Cell-Polarity Dynamics Controls the Mechanism of Lumen Formation in Epithelial Morphogenesis

The correct targeting and trafficking of the adherens junction protein epithelial cadherin (E-cadherin) is a major determinant for the acquisition of epithelial cell polarity and for the maintenance of epithelial integrity. The compartments and trafficking components required to sort and transport E-cadherin to the basolateral cell surface remain to be fully defined. On the basis of previous data, we know that E-cadherin is trafficked via the recycling endosome (RE) in nonpolarized and newly polarized cells. Here we explore the role of the RE throughout epithelial morphogenesis in MDCK monolayers and cysts. Time-lapse microscopy in live cells, altering RE function biochemically, and expressing a dominant-negative form of Rab11 (DN-Rab11), each showed that the RE is always requisite for E-cadherin sorting and trafficking.

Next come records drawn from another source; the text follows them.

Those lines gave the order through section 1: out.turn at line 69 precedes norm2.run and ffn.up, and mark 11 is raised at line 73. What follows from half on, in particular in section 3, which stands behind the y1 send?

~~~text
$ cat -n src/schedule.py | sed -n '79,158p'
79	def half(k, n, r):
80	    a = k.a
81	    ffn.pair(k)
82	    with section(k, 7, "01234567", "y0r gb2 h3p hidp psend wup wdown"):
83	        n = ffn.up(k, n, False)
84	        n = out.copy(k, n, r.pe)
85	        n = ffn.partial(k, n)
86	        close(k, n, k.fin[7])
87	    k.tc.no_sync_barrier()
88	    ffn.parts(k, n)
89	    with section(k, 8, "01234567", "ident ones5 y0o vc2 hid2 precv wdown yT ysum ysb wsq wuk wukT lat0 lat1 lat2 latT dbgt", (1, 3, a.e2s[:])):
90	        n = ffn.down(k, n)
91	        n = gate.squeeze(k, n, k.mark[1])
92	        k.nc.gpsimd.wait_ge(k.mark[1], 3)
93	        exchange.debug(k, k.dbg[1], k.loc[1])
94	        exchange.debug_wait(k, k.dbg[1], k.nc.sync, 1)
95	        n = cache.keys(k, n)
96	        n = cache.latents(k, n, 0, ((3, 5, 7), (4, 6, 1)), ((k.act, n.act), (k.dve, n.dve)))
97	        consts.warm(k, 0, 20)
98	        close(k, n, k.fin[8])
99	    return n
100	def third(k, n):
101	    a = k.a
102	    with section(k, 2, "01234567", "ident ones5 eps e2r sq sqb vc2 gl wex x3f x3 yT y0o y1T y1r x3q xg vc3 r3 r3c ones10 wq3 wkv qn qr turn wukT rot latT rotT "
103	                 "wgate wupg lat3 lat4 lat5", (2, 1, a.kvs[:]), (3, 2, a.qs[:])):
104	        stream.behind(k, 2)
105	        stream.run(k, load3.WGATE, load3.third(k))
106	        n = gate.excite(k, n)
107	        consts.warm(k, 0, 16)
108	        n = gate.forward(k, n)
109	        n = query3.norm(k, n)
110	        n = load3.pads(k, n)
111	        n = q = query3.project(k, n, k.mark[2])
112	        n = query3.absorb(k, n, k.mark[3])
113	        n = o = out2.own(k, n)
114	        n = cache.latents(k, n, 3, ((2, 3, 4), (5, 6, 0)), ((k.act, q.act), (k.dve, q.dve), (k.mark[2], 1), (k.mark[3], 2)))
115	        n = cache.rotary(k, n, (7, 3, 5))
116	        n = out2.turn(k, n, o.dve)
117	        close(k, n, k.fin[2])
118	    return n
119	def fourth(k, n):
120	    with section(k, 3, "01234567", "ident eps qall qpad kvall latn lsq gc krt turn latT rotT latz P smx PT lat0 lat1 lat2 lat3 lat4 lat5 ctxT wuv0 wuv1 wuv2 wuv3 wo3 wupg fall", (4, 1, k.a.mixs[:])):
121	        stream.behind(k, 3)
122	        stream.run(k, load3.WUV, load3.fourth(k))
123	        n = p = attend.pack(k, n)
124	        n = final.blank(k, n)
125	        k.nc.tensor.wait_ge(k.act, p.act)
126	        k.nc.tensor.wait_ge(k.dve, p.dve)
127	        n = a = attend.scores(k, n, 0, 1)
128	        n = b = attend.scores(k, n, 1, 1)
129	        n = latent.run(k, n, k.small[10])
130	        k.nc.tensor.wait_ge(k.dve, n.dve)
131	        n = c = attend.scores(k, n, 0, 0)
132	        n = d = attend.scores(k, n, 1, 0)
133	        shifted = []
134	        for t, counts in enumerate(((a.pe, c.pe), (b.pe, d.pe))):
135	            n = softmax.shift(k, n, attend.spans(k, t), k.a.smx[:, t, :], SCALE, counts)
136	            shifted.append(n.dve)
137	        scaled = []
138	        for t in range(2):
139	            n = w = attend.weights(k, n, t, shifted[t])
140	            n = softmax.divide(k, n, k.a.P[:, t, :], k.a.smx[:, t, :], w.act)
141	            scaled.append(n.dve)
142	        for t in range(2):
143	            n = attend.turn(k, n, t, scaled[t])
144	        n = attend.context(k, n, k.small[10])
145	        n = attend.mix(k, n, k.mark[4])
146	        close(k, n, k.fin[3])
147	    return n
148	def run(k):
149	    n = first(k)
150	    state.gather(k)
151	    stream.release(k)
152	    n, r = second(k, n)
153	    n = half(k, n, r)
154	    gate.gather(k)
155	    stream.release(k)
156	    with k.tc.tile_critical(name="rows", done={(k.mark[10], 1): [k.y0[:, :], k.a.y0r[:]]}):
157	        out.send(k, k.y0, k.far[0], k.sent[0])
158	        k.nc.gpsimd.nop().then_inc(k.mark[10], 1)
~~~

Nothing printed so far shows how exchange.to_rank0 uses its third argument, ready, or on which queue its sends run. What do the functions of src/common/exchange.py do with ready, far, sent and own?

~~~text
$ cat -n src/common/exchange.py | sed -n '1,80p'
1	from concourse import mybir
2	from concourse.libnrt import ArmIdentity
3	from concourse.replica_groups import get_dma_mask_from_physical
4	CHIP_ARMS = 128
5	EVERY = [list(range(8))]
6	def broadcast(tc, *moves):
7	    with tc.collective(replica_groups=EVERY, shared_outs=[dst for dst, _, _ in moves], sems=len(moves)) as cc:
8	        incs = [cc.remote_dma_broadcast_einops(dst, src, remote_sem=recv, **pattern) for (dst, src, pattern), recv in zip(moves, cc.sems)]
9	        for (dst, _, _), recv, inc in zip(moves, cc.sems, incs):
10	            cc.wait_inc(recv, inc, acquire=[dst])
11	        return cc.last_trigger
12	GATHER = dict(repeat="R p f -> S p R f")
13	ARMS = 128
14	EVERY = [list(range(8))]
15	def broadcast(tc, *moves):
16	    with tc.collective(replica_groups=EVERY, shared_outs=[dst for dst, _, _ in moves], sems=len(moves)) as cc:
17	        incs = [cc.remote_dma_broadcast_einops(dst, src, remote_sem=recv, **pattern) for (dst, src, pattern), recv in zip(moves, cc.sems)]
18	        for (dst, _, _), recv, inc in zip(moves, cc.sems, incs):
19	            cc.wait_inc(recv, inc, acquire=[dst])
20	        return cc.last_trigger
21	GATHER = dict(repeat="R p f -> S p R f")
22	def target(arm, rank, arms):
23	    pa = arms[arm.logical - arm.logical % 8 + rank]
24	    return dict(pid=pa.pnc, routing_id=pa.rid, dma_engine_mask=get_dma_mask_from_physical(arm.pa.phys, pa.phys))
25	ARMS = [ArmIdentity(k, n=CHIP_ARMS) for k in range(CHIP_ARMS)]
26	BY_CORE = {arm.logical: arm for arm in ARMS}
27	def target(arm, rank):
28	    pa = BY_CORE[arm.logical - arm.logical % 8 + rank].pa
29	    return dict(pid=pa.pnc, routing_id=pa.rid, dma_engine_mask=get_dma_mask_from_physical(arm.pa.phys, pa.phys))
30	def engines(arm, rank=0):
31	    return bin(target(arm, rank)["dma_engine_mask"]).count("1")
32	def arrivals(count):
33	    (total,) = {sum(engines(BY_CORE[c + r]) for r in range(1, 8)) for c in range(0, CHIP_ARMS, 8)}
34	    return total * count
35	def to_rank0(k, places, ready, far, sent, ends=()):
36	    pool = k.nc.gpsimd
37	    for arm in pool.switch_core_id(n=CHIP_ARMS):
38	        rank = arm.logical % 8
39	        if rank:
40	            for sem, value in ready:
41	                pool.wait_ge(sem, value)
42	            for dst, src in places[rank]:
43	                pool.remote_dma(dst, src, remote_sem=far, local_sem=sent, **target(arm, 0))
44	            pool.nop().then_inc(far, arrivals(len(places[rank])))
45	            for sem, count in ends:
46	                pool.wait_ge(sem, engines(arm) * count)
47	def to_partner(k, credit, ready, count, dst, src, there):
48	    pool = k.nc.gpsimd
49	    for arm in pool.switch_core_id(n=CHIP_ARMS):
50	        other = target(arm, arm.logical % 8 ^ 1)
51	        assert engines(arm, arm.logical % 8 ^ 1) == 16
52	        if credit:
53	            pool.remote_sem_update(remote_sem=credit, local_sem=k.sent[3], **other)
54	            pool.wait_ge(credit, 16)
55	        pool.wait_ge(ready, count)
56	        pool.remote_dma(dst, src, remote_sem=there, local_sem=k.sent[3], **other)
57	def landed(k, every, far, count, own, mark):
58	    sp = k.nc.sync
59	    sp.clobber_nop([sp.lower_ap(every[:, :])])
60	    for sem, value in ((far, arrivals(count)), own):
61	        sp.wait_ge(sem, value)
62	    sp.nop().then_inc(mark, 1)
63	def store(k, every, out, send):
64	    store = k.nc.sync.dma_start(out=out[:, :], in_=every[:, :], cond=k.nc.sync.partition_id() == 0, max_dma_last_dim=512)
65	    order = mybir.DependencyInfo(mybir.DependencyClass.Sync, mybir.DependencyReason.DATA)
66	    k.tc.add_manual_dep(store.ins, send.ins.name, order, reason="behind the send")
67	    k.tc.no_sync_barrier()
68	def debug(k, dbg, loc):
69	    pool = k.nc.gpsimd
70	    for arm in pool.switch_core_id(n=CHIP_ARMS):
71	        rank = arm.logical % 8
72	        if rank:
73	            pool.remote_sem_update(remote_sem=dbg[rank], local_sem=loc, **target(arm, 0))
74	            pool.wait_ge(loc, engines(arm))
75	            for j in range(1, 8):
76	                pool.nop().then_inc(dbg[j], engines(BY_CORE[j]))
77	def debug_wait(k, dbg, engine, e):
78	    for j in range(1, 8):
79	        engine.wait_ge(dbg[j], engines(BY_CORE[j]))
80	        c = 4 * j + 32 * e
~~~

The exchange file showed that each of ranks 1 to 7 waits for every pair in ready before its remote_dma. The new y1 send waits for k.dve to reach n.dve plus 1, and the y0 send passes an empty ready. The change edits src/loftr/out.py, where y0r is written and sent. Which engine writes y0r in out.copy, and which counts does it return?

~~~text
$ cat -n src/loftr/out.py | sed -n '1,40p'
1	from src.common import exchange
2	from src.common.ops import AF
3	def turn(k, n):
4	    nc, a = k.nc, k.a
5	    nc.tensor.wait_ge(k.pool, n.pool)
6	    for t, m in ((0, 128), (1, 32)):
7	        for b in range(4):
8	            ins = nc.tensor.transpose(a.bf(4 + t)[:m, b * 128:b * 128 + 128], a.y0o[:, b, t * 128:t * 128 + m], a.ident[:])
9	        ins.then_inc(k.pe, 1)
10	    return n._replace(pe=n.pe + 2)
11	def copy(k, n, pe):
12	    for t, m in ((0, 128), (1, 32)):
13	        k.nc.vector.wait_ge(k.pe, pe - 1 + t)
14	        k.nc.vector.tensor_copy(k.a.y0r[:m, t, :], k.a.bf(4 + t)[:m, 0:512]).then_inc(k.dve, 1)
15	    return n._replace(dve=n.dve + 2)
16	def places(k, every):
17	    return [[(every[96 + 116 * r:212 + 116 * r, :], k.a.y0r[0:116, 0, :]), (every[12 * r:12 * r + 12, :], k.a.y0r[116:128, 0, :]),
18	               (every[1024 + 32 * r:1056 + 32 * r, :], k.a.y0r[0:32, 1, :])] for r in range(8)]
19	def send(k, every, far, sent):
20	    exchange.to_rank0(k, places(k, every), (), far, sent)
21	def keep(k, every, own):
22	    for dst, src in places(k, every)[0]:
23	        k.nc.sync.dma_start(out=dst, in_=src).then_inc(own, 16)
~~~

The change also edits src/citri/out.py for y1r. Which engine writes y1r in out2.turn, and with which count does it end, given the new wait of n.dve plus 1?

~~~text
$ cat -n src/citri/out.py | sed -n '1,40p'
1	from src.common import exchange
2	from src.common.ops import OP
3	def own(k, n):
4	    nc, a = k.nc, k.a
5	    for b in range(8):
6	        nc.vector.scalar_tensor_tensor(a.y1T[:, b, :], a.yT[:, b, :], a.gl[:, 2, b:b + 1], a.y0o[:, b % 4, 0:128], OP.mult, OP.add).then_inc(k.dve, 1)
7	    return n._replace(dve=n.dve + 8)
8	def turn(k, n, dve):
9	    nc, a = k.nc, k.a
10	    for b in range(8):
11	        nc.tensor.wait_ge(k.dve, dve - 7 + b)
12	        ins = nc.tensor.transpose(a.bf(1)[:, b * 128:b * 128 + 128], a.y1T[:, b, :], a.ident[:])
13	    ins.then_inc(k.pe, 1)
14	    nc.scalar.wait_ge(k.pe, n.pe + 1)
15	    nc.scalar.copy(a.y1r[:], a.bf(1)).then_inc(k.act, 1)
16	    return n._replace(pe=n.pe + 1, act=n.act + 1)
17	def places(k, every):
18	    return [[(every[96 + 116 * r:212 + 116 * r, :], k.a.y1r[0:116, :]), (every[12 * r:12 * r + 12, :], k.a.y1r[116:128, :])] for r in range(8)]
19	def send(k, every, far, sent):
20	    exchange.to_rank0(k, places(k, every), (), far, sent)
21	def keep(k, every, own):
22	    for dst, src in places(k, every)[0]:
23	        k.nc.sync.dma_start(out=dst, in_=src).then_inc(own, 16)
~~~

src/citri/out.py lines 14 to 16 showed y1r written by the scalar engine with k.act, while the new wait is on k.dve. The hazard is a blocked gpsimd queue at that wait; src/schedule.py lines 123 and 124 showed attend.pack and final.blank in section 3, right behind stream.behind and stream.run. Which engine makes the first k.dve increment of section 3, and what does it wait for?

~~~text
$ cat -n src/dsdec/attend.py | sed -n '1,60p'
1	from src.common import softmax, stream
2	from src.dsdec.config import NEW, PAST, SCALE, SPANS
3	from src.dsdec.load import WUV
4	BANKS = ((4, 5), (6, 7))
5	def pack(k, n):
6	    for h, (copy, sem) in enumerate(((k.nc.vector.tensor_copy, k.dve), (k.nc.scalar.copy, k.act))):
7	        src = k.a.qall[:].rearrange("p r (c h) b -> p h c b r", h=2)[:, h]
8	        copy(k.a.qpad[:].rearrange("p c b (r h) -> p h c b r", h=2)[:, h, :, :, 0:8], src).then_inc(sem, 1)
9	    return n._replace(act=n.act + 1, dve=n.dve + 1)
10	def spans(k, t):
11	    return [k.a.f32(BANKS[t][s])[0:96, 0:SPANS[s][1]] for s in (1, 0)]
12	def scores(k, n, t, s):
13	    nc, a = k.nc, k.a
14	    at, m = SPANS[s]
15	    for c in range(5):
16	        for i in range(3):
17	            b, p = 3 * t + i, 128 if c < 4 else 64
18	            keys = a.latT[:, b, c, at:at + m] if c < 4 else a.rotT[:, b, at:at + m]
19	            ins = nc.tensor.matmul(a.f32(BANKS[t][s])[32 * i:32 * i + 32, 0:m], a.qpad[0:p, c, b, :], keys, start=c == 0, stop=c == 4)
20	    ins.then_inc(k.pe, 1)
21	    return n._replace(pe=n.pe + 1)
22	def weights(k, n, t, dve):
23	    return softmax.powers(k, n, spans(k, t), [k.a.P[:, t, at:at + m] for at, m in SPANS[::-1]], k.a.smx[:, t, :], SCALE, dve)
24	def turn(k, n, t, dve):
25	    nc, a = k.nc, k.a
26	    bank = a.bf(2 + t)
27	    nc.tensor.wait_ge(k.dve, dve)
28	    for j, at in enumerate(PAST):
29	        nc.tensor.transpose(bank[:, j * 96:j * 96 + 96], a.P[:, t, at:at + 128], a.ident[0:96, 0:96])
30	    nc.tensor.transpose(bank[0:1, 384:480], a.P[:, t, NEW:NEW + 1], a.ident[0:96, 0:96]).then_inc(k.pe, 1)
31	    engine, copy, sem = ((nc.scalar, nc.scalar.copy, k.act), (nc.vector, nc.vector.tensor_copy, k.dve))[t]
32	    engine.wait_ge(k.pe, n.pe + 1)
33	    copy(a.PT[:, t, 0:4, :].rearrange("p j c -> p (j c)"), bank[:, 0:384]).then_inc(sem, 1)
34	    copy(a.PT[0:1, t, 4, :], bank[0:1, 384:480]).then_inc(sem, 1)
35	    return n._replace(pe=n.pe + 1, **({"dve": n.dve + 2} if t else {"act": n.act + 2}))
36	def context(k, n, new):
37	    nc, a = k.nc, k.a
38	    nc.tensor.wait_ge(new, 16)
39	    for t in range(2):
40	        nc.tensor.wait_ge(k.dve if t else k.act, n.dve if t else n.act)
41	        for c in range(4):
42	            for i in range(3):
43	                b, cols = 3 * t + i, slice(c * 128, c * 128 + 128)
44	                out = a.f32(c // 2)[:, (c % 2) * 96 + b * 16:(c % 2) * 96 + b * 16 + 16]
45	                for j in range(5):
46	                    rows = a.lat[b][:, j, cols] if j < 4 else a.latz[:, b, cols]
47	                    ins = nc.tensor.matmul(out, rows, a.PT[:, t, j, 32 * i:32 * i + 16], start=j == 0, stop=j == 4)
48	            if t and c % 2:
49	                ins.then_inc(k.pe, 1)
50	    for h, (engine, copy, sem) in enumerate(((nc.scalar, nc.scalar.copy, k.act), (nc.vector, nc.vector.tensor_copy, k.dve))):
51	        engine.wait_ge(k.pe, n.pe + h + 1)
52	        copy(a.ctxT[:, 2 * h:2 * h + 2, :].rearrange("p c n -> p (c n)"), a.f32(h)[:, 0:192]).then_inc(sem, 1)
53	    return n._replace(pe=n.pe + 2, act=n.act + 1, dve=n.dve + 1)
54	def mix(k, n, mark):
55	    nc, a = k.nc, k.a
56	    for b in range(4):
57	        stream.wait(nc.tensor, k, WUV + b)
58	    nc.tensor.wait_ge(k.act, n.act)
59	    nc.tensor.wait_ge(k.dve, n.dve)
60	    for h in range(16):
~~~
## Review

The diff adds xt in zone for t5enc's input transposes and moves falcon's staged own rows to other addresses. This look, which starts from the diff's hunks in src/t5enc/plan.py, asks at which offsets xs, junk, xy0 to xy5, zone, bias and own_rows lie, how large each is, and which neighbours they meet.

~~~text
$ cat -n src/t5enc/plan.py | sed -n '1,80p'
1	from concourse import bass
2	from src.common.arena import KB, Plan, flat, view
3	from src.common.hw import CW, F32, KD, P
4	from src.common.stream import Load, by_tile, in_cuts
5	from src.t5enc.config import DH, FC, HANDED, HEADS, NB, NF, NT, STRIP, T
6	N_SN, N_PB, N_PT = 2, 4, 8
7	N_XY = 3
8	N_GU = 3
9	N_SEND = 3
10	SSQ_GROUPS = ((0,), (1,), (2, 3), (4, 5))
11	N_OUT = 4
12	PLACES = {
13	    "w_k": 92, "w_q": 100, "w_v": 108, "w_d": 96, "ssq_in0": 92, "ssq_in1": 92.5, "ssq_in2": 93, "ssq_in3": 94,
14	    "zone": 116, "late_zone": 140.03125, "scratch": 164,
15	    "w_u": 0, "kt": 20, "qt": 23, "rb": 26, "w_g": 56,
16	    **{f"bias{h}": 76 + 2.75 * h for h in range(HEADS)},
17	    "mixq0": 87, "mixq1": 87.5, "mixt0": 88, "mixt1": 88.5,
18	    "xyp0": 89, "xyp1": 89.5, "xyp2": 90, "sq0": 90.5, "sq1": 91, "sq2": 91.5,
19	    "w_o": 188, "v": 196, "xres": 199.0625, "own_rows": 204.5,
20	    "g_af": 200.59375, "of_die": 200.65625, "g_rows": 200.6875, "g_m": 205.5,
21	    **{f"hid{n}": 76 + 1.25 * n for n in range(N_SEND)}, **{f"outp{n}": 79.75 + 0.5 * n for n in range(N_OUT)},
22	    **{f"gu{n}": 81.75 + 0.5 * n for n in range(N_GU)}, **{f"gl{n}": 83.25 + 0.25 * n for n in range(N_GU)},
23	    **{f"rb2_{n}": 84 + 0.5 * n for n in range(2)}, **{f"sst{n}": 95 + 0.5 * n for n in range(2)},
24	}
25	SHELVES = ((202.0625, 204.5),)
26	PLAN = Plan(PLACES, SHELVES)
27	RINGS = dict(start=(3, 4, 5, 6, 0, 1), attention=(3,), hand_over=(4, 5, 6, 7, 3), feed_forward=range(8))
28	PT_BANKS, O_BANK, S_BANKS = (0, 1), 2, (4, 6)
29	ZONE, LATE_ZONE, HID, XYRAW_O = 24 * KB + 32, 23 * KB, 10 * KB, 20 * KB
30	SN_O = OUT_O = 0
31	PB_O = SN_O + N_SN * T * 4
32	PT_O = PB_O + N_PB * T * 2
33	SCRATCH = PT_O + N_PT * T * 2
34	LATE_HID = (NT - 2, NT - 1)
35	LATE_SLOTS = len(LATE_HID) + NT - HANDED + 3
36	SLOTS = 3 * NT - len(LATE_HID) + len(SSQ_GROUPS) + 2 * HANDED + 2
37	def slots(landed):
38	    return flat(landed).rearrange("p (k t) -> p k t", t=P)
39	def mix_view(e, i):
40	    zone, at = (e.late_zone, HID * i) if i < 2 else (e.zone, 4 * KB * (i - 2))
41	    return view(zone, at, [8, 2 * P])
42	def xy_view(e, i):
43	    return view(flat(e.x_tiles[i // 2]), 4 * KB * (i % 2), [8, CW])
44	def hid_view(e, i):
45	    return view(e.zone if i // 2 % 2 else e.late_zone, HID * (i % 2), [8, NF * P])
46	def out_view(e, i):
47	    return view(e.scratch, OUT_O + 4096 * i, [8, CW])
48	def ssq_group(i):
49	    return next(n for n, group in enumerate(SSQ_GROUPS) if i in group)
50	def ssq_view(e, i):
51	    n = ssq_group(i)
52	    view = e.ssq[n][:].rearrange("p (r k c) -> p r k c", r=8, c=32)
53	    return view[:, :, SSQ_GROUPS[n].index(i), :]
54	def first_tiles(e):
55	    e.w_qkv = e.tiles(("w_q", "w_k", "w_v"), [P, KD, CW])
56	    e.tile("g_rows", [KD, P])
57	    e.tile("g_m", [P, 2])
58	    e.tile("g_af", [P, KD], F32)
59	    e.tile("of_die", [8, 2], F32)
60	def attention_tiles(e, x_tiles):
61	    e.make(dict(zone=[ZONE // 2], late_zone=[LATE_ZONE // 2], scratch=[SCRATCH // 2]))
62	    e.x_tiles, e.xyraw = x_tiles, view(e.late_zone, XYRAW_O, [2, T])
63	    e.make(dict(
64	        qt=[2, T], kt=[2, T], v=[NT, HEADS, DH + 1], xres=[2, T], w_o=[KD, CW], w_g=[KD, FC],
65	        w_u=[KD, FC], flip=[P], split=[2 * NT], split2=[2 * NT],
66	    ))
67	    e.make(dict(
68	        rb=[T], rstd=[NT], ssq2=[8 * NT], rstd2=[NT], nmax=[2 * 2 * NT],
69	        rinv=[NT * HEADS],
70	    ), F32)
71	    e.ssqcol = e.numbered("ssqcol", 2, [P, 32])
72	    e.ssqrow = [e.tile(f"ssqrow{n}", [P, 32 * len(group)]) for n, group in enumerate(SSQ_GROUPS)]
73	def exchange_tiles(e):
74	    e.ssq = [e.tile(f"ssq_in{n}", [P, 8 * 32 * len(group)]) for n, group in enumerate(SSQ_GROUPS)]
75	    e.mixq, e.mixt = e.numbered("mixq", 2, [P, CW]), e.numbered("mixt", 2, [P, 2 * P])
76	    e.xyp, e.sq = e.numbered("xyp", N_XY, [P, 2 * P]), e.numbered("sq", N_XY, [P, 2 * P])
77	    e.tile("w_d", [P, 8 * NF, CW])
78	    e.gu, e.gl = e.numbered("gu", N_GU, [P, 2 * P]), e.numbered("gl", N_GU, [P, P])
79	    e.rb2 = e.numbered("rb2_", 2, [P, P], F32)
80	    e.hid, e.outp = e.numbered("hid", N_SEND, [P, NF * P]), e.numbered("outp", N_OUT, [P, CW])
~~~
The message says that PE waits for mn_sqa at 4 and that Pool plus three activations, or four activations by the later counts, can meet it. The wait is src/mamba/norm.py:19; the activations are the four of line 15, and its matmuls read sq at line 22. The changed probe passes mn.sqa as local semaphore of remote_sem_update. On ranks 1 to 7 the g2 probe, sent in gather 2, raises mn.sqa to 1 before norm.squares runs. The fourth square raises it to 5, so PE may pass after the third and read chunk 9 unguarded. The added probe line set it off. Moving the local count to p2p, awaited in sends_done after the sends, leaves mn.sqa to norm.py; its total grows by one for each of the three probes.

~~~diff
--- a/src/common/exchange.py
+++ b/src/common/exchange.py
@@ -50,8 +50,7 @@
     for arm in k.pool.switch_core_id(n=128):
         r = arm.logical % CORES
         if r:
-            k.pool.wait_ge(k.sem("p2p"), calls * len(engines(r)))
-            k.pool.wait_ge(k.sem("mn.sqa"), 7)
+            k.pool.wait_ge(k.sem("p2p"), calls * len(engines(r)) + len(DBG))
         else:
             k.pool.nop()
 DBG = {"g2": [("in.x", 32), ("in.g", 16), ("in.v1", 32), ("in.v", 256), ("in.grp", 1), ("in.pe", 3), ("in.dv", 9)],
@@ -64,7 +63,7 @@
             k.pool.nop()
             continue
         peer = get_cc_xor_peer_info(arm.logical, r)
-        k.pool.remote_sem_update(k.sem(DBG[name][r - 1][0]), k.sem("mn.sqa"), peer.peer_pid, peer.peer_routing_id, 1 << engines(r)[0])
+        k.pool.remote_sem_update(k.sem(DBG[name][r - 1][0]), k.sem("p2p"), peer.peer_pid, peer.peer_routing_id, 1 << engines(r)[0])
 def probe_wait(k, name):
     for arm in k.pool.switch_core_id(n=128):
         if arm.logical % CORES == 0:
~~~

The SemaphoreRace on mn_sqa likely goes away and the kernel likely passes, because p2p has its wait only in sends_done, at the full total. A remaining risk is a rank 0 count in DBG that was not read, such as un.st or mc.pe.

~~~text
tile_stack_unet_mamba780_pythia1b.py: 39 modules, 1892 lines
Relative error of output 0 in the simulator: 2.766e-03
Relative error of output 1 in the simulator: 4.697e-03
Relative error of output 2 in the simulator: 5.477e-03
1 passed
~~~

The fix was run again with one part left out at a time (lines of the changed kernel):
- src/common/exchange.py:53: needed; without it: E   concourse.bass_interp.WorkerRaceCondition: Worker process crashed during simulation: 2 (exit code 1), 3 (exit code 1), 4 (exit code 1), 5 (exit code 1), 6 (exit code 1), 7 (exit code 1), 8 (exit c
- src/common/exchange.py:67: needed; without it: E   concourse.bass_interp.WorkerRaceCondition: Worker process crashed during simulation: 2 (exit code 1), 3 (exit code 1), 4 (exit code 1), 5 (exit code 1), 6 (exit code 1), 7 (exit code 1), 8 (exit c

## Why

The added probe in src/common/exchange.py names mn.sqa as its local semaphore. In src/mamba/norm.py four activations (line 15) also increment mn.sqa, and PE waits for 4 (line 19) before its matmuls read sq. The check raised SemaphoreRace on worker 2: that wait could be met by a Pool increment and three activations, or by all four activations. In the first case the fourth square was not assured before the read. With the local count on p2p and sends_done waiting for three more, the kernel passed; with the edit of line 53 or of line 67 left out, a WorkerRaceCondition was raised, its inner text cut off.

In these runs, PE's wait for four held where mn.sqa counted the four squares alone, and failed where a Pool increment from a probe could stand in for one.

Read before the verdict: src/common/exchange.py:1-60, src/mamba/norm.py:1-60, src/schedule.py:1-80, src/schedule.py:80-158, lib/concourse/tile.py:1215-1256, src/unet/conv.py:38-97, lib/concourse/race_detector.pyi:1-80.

The RE remained important for E-cadherin trafficking in MDCK cells from a nonpolarized state through to fully formed, polarized epithelial monolayers. During the development of epithelial cysts, DN-Rab11 disrupted E-cadherin targeting and trafficking, the subapical localization of pERM and actin, and cyst lumen formation. This final effect demonstrated an early and critical interdependence of Rab11 and the RE for E-cadherin targeting, apical membrane formation, and cell polarity in cysts.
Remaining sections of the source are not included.